Le 10 juillet 2012, le Journal officiel publiait le premier code de déontologie définissant les rôles et les devoirs des acteurs du renseignement privé, induisant une remise à jour des connaissances et attitudes professionnelles des héritiers français de Sam Spade. Lesquels n’en évolueront pas moins au cœur d’un secteur de niche, fortement concurrentiel, en mutation profonde et aux débouchés professionnels incertains.
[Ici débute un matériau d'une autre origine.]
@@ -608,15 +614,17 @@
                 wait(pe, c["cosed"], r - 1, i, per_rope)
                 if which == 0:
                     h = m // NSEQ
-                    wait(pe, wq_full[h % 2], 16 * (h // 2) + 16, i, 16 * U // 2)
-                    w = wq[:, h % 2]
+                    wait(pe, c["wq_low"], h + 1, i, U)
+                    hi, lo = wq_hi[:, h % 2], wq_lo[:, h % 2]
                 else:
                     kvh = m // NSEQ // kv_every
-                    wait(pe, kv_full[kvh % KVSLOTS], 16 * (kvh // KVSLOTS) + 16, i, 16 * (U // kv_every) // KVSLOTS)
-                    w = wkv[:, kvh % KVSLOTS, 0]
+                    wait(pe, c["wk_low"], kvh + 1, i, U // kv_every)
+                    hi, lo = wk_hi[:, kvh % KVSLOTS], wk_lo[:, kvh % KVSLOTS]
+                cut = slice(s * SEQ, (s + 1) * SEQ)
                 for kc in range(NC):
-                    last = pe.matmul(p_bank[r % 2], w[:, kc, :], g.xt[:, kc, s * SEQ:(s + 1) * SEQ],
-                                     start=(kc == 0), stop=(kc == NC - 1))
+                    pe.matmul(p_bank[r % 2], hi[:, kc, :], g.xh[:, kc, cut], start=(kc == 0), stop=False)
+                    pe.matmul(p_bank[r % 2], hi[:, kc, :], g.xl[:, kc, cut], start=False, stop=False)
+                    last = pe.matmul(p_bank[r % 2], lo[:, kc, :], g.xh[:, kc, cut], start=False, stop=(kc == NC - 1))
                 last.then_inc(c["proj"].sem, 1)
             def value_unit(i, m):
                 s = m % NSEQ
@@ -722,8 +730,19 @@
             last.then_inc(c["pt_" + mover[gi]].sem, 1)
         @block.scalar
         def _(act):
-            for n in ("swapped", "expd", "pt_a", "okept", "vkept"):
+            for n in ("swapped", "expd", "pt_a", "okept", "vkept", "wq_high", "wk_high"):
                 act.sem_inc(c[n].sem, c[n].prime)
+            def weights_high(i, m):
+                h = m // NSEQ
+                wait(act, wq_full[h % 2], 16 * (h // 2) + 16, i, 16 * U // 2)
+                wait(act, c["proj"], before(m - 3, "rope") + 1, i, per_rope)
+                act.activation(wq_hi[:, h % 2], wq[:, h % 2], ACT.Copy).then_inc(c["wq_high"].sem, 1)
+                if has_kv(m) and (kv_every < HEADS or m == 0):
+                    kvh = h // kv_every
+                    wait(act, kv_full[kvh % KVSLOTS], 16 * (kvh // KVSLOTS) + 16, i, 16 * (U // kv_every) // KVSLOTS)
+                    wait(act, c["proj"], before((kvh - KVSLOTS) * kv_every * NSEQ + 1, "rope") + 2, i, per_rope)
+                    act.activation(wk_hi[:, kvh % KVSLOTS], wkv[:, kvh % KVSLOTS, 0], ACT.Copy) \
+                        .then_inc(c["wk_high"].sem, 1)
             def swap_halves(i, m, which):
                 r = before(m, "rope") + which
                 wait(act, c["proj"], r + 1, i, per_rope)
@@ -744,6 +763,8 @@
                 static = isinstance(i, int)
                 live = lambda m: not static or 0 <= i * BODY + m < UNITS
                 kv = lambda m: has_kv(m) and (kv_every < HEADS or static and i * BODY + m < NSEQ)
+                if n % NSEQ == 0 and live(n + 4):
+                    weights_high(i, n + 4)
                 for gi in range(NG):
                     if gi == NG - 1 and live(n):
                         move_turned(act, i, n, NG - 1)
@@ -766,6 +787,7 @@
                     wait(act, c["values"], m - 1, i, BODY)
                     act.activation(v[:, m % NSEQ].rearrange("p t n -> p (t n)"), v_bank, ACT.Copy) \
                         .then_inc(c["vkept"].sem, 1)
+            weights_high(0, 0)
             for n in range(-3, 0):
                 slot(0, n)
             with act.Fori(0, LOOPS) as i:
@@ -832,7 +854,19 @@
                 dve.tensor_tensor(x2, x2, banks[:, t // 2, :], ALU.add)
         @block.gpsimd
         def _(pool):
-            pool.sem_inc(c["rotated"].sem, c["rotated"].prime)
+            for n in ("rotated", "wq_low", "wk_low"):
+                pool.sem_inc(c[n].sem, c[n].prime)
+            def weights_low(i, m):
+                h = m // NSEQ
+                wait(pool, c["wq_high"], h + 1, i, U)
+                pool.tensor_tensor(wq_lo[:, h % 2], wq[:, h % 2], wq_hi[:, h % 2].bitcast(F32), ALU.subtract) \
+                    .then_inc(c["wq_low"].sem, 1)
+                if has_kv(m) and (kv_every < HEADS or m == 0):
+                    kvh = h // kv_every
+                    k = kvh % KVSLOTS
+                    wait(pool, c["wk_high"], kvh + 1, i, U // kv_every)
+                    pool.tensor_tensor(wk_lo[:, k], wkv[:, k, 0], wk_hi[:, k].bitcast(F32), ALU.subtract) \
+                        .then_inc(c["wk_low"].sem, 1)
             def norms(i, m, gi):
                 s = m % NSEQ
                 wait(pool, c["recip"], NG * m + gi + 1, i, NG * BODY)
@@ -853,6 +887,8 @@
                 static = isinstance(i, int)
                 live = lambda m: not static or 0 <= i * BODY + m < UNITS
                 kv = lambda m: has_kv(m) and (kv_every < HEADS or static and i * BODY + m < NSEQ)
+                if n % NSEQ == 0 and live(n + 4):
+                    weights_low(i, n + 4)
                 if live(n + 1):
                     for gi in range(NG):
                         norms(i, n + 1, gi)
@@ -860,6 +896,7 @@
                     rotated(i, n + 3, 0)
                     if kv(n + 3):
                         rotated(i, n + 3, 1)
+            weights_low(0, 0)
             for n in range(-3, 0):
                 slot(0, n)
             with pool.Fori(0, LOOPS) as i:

Le mythe y perd ce que la professionnalisation y gagne, mais, depuis la loi 83-629 du 12 juillet 1983, le métier de détective privé (ou, plus exactement, d’“agent de recherche privé”, selon la terminologie en vigueur), pour romanesque qu’il soit, n’échappe plus à l’œil de la loi. Si la majorité des “privés” en activité demeurent aujourd’hui encore d’anciens policiers reconvertis, l’évolution des textes au cours des dernières décennies (obligation d’agrément préfectoral pour s’installer en tant que professionnel, inscription d’un titre au RNCP, etc., voir encadré) tend vers la normalisation du métier, y compris dans le domaine de la formation, qu’elle soit initiale ou continue. “Jusqu’en 2005 et la création du premier titre recensé au RNCP, notre cadre professionnel restait à mi-chemin entre celui du policier que nous n’étions pas – ou plus – et celui du truand que nous poursuivions”, sourit Samuel Mathis, vice-président du Syndicat national des agents de recherche privés (Snarp), la plus grande des 27 (!) organisations syndicales du métier, représentant près de 200 agences sur les 700 que compte la France.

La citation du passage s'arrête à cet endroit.